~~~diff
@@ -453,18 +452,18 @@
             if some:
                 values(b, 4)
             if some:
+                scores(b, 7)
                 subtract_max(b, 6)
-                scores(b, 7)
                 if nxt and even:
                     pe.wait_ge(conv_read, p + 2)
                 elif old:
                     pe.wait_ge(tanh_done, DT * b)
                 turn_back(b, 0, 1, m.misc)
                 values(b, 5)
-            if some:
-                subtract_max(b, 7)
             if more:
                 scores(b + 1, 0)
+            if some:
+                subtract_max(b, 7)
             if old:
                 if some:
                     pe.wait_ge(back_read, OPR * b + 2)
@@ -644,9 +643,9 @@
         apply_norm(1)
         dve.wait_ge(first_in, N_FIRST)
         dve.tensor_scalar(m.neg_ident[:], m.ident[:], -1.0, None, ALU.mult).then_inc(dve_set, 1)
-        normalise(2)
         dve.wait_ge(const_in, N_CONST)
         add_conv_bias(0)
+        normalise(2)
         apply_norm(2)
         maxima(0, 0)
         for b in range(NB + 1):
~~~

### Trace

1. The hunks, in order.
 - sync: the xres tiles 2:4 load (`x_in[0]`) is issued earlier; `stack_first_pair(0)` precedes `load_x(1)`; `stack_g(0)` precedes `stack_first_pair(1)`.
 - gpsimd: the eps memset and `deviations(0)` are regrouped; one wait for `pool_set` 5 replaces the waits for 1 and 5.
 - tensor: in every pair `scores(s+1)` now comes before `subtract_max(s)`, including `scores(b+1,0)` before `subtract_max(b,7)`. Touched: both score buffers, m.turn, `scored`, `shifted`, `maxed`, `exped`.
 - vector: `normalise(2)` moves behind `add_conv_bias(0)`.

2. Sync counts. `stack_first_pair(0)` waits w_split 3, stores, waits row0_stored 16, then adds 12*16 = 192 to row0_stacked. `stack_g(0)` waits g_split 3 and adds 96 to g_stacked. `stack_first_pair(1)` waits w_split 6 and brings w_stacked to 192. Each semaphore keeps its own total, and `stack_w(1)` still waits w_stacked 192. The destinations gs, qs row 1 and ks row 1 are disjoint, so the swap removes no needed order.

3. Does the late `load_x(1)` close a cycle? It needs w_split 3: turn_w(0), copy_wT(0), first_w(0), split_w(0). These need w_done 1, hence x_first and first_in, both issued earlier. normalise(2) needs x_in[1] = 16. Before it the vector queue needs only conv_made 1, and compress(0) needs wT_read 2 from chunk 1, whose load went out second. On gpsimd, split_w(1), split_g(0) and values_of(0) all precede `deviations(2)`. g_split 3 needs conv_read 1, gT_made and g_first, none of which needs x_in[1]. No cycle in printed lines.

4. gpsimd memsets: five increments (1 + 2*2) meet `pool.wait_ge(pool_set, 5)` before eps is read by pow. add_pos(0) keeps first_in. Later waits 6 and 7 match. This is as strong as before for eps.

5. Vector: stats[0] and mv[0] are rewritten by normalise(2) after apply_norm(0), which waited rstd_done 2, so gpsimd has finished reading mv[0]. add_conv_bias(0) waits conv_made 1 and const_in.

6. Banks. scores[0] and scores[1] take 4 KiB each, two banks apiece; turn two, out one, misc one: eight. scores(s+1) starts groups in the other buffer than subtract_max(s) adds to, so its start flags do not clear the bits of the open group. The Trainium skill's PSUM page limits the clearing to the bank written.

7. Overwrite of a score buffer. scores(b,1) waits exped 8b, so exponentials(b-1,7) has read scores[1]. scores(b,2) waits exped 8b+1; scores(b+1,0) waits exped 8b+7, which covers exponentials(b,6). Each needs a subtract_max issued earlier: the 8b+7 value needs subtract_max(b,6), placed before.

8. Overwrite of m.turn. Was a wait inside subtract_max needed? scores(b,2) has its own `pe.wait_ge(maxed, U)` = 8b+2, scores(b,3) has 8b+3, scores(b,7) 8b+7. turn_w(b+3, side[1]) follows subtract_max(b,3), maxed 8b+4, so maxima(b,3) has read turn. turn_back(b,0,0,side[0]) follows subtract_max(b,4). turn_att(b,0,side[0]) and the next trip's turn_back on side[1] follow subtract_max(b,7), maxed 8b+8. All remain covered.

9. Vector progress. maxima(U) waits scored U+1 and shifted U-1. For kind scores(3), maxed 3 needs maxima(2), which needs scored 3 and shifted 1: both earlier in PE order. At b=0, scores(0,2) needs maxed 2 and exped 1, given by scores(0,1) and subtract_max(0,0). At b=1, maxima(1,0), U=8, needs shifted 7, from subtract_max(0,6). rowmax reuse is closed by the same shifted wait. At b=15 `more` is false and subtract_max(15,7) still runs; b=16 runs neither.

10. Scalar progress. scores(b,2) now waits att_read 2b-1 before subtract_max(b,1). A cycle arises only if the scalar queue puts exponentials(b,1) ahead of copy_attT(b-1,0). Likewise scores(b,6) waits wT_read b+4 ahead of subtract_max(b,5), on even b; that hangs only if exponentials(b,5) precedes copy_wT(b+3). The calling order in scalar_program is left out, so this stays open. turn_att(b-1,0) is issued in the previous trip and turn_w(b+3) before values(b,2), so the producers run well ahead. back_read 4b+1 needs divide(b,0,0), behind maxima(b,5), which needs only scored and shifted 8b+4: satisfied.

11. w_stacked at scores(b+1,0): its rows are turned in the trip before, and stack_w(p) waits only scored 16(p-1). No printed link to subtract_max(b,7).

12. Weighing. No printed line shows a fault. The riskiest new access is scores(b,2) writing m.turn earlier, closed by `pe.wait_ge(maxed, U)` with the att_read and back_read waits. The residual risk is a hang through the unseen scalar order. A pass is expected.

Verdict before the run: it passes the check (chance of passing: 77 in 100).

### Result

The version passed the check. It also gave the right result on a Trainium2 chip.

▸ **YOUR OBJECTIVE**
Copy out every line of the listing where the word "both" occurs.

▸ **SOLUTION TO THIS EXERCISE**
 - tensor: in every pair `scores(s+1)` now comes before `subtract_max(s)`, including `scores(b+1,0)` before `subtract_max(b,7)`. Touched: both score buffers, m.turn, `scored`, `shifted`, `maxed`, `exped`.
3. Does the late `load_x(1)` close a cycle? It needs w_split 3: turn_w(0), copy_wT(0), first_w(0), split_w(0). These need w_done 1, hence x_first and first_in, both issued earlier. normalise(2) needs x_in[1] = 16. Before it the vector queue needs only conv_made 1, and compress(0) needs wT_read 2 from chunk 1, whose load went out second. On gpsimd, split_w(1), split_g(0) and values_of(0) all precede `deviations(2)`. g_split 3 needs conv_read 1, gT_made and g_first, none of which needs x_in[1]. No cycle in printed lines.
9. Vector progress. maxima(U) waits scored U+1 and shifted U-1. For kind scores(3), maxed 3 needs maxima(2), which needs scored 3 and shifted 1: both earlier in PE order. At b=0, scores(0,2) needs maxed 2 and exped 1, given by scores(0,1) and subtract_max(0,0). At b=1, maxima(1,0), U=8, needs shifted 7, from subtract_max(0,6). rowmax reuse is closed by the same shifted wait. At b=15 `more` is false and subtract_max(15,7) still runs; b=16 runs neither.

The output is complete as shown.